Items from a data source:
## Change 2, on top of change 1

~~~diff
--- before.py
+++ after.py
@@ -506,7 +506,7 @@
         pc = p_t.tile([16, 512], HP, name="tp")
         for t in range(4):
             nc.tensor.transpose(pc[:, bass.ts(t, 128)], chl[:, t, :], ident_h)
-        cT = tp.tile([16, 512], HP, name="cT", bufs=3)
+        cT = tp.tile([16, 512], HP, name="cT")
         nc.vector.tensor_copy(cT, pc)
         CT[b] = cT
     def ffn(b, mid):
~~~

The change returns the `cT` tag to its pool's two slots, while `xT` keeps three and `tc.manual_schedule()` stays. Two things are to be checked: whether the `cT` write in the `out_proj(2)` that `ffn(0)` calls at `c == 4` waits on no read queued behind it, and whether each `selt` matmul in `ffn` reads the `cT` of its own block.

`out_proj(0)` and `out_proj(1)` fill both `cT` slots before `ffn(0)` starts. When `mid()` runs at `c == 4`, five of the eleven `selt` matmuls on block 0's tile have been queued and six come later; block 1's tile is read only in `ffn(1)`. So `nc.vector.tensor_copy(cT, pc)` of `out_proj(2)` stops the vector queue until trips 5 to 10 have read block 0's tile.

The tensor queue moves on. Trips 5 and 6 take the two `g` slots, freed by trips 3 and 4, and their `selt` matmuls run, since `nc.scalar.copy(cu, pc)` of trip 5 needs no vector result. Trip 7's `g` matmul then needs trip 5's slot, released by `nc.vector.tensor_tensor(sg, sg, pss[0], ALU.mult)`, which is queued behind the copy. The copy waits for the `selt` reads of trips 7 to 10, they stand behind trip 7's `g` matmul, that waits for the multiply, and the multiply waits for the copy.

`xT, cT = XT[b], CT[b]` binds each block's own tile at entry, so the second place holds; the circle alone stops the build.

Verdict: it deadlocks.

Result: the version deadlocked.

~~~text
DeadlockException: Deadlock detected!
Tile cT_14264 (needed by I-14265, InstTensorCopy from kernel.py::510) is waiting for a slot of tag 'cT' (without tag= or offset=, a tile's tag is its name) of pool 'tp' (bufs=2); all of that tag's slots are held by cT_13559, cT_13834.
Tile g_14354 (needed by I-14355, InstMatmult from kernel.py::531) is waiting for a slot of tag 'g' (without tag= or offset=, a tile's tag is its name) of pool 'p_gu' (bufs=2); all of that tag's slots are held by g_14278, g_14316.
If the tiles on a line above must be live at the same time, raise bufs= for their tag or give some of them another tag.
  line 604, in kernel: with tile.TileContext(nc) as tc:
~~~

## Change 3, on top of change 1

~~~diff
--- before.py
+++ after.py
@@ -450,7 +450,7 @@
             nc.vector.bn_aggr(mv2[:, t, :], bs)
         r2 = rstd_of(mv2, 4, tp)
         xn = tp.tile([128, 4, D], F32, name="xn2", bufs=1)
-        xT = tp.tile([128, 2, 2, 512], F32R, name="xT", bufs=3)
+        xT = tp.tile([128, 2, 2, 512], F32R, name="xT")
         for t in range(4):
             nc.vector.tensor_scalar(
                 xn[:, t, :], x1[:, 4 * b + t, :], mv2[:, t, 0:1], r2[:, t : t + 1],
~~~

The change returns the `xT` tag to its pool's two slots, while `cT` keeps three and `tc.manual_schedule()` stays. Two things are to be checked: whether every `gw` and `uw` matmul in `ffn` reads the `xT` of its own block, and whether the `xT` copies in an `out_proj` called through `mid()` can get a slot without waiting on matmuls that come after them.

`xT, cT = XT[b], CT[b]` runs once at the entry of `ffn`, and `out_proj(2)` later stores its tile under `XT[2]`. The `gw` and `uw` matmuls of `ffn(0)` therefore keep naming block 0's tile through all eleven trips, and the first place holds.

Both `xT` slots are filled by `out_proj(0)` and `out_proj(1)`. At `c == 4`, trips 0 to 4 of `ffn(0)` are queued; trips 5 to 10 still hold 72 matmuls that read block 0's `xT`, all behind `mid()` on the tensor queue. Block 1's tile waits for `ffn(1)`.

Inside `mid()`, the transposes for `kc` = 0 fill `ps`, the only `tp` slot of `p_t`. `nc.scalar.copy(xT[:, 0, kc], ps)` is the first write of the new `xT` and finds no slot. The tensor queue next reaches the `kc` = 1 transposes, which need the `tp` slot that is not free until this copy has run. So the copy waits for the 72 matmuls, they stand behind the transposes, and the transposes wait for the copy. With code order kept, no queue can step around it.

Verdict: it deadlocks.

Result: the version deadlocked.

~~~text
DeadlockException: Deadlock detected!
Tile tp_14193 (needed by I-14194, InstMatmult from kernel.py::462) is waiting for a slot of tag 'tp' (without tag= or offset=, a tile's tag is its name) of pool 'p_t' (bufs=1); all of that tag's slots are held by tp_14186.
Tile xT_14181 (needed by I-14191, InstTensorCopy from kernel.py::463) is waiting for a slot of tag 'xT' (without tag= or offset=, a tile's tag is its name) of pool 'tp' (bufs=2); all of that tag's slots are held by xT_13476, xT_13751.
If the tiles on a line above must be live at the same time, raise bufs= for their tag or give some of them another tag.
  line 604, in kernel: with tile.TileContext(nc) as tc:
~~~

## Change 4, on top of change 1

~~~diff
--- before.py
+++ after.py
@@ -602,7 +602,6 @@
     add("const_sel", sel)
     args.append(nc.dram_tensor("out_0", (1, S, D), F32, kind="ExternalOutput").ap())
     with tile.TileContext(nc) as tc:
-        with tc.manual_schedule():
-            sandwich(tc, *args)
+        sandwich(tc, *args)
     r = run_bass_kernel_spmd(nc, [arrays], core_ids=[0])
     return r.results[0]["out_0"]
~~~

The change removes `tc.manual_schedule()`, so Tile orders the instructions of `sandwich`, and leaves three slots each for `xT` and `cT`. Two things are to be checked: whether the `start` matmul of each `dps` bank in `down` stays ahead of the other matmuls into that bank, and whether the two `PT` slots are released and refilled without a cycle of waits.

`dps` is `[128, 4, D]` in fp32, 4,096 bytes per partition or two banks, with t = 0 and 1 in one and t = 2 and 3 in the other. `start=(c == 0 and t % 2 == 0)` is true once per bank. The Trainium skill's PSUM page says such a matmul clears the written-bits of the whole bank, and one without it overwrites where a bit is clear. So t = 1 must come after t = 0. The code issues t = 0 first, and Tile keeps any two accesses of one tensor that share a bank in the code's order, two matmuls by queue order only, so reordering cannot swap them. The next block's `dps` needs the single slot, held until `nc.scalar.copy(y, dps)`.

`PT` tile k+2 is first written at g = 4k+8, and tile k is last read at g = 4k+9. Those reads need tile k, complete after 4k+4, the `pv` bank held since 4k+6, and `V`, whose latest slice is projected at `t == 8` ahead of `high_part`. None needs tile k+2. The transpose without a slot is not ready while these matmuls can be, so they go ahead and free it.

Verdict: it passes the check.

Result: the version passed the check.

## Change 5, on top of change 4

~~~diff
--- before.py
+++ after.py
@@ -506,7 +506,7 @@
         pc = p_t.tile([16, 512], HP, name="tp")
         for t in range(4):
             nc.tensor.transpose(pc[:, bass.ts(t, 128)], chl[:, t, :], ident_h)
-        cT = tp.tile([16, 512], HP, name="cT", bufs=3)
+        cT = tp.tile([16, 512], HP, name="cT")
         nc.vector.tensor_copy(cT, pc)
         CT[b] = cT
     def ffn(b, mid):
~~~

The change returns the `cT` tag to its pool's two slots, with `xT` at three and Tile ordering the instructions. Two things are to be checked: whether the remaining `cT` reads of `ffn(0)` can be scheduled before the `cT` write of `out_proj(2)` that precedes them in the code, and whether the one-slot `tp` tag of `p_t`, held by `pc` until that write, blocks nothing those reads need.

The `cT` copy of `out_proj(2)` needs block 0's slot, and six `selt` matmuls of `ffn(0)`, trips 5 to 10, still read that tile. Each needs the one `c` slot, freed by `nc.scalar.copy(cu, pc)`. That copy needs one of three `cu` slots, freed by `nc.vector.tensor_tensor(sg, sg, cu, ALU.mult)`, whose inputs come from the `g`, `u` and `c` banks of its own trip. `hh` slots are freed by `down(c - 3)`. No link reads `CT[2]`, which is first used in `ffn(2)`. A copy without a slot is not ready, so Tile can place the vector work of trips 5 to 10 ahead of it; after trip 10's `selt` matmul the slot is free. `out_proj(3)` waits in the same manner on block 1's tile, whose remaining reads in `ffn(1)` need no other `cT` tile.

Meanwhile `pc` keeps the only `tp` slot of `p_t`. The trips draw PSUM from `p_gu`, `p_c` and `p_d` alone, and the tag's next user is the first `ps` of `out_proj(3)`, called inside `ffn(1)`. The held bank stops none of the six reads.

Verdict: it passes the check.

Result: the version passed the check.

What you are asked to do
Please go through the data above and copy every line that has the word "returns".

Your solution
The change returns the `cT` tag to its pool's two slots, while `xT` keeps three and `tc.manual_schedule()` stays. Two things are to be checked: whether the `cT` write in the `out_proj(2)` that `ffn(0)` calls at `c == 4` waits on no read queued behind it, and whether each `selt` matmul in `ffn` reads the `cT` of its own block.
The change returns the `xT` tag to its pool's two slots, while `cT` keeps three and `tc.manual_schedule()` stays. Two things are to be checked: whether every `gw` and `uw` matmul in `ffn` reads the `xT` of its own block, and whether the `xT` copies in an `out_proj` called through `mid()` can get a slot without waiting on matmuls that come after them.
The change returns the `cT` tag to its pool's two slots, with `xT` at three and Tile ordering the instructions. Two things are to be checked: whether the remaining `cT` reads of `ffn(0)` can be scheduled before the `cT` write of `out_proj(2)` that precedes them in the code, and whether the one-slot `tp` tag of `p_t`, held by `pc` until that write, blocks nothing those reads need.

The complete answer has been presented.